Um autor dedicado a remexer sem trégua a dor de seus personagens, o baiano Javier Arancibia Contreras se dedica, em Crocodilo, a analisar em profundidade a relação entre pai e filho, com seus silêncios e arestas, usando o luto como ferramenta.
Crocodilo é narrado pelo ponto de vista de Ruy, um jornalista veterano e já septuagenário, acomodado na função de editor de um grande jornal. Um dia, seu filho Pedro, jovem e promissor documentarista de 28 anos, se suicida pulando do 11º andar do apartamento em que vivia. O gesto de uma violência e de um desespero incompreensíveis descarrilha a vida até então apática do jornalista.

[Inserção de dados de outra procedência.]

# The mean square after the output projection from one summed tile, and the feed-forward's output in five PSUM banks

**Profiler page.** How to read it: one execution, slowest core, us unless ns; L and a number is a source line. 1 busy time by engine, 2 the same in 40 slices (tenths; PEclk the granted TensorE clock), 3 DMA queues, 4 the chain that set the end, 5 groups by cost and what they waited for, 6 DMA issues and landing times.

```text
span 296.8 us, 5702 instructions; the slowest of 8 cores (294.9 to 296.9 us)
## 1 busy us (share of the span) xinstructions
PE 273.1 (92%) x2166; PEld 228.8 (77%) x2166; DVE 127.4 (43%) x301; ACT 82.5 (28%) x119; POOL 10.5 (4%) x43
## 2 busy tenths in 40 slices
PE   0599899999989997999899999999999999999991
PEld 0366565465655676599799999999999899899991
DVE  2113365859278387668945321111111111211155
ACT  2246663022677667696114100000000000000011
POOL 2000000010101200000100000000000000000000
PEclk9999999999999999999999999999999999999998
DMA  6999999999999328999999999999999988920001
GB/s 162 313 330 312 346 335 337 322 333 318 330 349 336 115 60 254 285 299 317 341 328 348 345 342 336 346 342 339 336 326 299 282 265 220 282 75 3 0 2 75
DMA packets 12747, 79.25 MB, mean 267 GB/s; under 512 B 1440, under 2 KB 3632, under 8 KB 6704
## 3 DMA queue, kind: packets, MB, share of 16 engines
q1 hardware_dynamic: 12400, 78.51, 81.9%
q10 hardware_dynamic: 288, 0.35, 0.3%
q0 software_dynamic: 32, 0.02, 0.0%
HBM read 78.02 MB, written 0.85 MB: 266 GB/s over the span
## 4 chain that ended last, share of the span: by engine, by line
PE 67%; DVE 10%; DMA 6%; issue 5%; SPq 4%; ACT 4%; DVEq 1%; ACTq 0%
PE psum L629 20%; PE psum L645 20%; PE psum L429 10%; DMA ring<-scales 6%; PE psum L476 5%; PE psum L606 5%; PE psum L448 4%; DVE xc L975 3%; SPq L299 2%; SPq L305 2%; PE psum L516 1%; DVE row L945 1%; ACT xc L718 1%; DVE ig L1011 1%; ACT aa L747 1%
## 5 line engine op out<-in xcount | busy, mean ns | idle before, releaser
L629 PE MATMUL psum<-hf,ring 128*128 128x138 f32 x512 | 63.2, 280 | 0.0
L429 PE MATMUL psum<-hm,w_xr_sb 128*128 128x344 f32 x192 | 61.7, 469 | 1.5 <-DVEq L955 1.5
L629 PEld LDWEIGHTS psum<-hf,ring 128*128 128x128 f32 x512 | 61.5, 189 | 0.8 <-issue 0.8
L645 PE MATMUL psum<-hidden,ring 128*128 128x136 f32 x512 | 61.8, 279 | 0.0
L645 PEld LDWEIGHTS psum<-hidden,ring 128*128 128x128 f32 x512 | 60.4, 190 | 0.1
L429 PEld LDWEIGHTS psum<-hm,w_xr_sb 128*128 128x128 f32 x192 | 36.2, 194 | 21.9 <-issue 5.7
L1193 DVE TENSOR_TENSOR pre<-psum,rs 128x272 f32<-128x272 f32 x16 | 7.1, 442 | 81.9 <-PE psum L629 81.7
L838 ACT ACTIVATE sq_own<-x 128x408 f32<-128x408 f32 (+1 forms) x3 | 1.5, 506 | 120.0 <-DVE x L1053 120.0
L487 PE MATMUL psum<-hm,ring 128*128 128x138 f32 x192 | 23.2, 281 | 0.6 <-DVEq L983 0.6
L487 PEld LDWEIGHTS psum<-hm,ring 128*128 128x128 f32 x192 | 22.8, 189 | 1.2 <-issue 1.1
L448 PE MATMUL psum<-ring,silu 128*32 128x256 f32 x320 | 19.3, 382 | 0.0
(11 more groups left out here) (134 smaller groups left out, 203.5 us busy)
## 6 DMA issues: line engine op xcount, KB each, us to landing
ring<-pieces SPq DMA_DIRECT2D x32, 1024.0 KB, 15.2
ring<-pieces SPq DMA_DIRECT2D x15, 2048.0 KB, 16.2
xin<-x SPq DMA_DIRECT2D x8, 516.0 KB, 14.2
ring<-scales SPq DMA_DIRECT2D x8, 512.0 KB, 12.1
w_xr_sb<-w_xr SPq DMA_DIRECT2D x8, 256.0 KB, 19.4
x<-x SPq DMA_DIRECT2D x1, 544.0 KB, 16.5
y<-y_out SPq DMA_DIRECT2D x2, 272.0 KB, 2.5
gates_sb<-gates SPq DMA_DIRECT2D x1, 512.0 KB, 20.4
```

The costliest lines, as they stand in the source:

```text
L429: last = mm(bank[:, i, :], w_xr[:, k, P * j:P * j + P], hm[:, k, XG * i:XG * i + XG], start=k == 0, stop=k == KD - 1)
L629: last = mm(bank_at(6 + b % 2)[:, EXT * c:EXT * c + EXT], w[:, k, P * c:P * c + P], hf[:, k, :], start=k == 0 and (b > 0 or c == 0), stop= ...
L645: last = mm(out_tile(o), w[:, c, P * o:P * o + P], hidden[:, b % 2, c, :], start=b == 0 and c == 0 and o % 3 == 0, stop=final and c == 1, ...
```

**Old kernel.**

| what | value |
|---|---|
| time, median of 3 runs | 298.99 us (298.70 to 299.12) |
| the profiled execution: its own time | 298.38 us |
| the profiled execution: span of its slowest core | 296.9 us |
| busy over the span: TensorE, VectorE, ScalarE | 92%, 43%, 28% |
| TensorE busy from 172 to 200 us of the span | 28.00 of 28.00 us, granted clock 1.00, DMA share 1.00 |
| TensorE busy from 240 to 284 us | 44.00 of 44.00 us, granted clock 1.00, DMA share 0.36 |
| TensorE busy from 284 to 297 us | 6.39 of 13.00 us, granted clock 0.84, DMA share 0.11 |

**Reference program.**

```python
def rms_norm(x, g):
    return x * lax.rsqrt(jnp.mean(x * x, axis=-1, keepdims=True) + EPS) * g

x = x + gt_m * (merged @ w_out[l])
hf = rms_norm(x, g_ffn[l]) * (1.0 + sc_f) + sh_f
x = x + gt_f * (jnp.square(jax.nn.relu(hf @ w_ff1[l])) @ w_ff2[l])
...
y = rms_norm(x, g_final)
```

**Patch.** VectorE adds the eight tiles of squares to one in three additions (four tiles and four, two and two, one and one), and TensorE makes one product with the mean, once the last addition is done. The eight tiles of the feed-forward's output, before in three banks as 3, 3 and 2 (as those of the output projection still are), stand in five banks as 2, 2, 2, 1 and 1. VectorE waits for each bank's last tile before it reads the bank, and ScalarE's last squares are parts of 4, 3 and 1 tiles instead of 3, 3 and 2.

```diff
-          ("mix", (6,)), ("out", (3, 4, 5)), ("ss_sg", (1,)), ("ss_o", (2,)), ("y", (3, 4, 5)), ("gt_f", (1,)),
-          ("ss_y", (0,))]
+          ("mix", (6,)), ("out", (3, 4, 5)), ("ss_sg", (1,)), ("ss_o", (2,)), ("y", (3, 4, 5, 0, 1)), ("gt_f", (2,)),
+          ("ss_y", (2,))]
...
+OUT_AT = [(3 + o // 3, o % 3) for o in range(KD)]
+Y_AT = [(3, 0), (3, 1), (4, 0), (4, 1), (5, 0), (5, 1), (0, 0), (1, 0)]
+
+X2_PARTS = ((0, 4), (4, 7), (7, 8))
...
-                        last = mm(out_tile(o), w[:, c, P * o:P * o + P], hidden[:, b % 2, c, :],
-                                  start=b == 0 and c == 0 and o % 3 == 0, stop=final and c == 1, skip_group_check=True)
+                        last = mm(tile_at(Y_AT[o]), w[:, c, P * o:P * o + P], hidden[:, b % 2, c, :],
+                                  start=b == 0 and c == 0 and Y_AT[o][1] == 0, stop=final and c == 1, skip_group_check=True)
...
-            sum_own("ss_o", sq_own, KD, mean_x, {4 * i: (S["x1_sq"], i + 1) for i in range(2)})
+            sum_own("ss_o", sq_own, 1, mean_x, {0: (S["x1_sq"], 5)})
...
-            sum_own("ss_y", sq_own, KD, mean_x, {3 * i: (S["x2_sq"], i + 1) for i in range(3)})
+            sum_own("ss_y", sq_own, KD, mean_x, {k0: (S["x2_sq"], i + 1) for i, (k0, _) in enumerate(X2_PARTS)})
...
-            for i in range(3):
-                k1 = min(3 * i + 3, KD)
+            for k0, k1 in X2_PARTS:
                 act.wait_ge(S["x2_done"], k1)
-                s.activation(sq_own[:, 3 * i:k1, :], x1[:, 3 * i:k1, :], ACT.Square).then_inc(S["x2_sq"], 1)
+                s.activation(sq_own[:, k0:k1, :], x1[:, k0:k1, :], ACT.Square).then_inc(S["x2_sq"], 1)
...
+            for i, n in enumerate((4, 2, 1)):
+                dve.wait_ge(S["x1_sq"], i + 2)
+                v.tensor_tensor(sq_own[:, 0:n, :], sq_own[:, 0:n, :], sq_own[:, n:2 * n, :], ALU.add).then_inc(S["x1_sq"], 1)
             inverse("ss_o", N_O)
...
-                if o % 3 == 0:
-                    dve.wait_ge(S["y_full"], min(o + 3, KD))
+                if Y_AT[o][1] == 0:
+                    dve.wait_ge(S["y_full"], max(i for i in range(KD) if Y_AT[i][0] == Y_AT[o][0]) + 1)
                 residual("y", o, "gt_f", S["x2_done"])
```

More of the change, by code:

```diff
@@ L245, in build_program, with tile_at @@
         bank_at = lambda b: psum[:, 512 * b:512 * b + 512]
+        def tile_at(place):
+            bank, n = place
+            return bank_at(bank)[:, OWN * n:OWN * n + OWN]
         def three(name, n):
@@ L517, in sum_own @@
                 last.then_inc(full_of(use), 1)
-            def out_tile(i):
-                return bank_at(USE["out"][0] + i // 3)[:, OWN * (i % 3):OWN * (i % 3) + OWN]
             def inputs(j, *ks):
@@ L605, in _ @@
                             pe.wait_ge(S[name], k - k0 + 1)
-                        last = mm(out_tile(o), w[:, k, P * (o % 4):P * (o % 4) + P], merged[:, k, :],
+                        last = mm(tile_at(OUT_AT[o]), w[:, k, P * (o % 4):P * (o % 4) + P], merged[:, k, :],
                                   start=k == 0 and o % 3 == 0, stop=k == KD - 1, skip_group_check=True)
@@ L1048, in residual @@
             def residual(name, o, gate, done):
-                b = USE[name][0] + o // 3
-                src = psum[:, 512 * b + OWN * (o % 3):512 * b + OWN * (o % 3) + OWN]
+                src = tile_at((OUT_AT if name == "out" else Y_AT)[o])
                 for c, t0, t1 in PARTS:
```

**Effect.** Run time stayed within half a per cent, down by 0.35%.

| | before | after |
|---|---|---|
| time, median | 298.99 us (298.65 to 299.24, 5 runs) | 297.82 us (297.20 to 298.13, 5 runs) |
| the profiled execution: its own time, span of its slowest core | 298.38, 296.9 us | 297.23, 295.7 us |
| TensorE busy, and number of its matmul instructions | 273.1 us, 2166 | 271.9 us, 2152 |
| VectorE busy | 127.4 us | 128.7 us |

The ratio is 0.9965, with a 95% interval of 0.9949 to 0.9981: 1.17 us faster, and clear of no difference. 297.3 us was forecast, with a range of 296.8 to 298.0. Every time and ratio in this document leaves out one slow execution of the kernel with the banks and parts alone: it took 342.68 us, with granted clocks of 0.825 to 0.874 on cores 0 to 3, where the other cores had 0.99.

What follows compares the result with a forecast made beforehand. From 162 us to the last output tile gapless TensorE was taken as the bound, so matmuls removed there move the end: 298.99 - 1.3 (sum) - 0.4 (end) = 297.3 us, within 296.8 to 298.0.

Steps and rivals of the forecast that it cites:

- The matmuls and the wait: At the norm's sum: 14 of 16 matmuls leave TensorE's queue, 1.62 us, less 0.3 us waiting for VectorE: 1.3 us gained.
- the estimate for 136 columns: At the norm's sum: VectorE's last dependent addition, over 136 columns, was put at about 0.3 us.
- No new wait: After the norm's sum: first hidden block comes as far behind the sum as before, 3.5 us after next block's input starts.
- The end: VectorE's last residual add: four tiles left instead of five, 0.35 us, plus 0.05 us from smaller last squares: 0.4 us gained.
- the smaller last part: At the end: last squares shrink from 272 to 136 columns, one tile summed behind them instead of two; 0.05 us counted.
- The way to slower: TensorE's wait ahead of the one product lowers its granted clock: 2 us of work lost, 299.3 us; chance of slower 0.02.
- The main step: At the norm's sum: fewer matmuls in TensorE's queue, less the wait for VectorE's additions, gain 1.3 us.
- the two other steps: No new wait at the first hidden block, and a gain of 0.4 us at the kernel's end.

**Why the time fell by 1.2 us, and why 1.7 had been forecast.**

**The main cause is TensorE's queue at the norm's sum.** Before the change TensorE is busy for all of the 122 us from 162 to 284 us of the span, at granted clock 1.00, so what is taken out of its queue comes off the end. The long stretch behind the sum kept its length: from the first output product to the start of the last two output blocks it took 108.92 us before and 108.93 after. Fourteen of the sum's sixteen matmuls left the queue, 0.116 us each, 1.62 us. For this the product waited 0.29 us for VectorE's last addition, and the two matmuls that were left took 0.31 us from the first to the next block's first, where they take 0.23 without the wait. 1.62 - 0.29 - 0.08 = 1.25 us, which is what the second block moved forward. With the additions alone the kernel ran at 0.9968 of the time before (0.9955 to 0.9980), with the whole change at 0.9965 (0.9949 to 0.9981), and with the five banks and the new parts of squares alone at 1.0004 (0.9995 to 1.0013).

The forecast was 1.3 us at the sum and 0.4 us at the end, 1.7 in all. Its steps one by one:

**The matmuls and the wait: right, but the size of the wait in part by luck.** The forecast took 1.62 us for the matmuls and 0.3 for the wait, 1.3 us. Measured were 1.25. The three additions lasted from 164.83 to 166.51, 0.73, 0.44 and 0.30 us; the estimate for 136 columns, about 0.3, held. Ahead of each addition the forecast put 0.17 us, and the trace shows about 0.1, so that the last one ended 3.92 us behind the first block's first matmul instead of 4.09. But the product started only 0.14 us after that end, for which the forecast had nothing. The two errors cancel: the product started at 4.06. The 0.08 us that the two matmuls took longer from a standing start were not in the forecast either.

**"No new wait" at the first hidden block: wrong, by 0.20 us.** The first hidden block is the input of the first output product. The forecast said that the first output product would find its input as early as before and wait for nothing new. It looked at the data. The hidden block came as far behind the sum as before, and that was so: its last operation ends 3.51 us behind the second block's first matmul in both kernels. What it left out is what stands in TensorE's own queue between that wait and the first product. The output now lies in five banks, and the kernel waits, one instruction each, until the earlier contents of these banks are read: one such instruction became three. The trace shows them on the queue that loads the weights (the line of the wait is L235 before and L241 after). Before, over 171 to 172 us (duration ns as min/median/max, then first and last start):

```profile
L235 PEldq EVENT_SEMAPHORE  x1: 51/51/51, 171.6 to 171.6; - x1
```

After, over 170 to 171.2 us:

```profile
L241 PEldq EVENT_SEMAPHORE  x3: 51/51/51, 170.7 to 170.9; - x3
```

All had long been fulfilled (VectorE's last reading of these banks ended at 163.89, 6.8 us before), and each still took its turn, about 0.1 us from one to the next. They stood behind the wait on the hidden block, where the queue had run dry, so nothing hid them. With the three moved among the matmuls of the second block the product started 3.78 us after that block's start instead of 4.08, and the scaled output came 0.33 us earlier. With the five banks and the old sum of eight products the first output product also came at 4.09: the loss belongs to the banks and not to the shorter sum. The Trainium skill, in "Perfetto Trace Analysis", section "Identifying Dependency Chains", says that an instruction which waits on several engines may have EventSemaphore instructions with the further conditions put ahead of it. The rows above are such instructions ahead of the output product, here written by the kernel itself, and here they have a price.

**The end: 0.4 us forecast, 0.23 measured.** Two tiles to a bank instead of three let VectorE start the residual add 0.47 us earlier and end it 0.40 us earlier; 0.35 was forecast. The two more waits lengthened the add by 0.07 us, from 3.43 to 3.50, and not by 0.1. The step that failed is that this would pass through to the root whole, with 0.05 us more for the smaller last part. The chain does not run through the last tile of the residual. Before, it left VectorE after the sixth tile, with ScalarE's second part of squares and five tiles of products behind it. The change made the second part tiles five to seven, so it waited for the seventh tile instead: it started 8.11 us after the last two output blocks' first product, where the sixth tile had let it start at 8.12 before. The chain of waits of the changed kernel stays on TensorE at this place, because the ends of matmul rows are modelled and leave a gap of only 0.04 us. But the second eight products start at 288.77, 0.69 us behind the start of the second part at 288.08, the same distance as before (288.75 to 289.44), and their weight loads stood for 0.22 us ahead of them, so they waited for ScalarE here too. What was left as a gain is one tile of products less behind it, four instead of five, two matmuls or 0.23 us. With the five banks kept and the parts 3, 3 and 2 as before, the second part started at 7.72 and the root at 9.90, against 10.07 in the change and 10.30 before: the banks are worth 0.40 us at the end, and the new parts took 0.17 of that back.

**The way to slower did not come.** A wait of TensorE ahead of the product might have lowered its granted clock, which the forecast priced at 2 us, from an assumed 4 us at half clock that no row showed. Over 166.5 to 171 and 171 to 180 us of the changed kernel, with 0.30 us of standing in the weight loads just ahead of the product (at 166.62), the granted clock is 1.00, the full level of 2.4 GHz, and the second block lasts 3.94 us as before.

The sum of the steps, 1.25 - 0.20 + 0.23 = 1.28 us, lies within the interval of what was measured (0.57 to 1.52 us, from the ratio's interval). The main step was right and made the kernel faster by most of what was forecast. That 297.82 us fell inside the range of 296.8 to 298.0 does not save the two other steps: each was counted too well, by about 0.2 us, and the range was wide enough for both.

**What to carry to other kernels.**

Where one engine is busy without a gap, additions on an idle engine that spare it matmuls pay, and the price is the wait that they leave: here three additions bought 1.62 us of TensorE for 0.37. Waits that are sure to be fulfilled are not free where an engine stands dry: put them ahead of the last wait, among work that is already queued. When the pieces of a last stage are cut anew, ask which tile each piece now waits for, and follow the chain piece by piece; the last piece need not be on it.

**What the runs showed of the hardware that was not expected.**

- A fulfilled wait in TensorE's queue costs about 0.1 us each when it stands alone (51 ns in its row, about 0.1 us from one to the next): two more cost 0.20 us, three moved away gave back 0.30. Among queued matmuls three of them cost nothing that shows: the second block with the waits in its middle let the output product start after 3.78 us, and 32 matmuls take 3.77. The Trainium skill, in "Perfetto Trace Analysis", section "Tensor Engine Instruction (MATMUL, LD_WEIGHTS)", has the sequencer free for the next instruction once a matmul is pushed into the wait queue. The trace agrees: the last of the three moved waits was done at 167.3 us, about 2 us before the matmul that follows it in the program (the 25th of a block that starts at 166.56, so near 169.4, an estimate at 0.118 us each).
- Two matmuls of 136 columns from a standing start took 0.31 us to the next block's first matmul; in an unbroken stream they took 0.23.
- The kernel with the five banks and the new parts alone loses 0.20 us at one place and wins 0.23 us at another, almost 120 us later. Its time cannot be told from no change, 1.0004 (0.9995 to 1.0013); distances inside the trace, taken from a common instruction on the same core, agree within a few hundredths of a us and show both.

Descontrolado pela dor, Ruy foge do velório do filho, se afasta da mulher e tenta resgatar seus já quase esquecidos dotes de repórter investigativo para descobrir e compreender os motivos que levaram seu filho a um gesto tão abrupto. Uma viagem que a história apresenta ao longo de sete dias, e que levará Ruy a perceber quão pouco sabia de seu filho, num aceno à passagem que dá título ao livro: um crocodilo de zoológico pelo qual Pedro era fascinado na adolescência, e que permanecia com seu corpo sinistro e poderoso submerso, com apenas os olhos aflorando à superfície.
Contreras nasceu na Bahia, filho de pais chilenos exilados após o golpe de Pinochet — o impacto dessa formação já foi tratado pelo autor em livros anteriores como o thriller inusitado O Dia em que eu Deveria Ter Morrido (2011) ou Soy Loco por Ti America (2016), que reúne quatro novelas sobre América Latina, política e violência. Em 2012, o autor foi um dos 20 “melhores jovens escritores” incluídos na lista organizada pela revista estrangeira Granta, com um conto no qual já ensaiava características que se fazem presente tanto nos livros anteriores quando neste Crocodilo: um domínio firme da técnica e uma predileção por enquadrar de modo meticuloso e quase intolerável o desconforto físico e psicológico, quase de modo a contaminar o leitor com o sofrimento de suas criaturas.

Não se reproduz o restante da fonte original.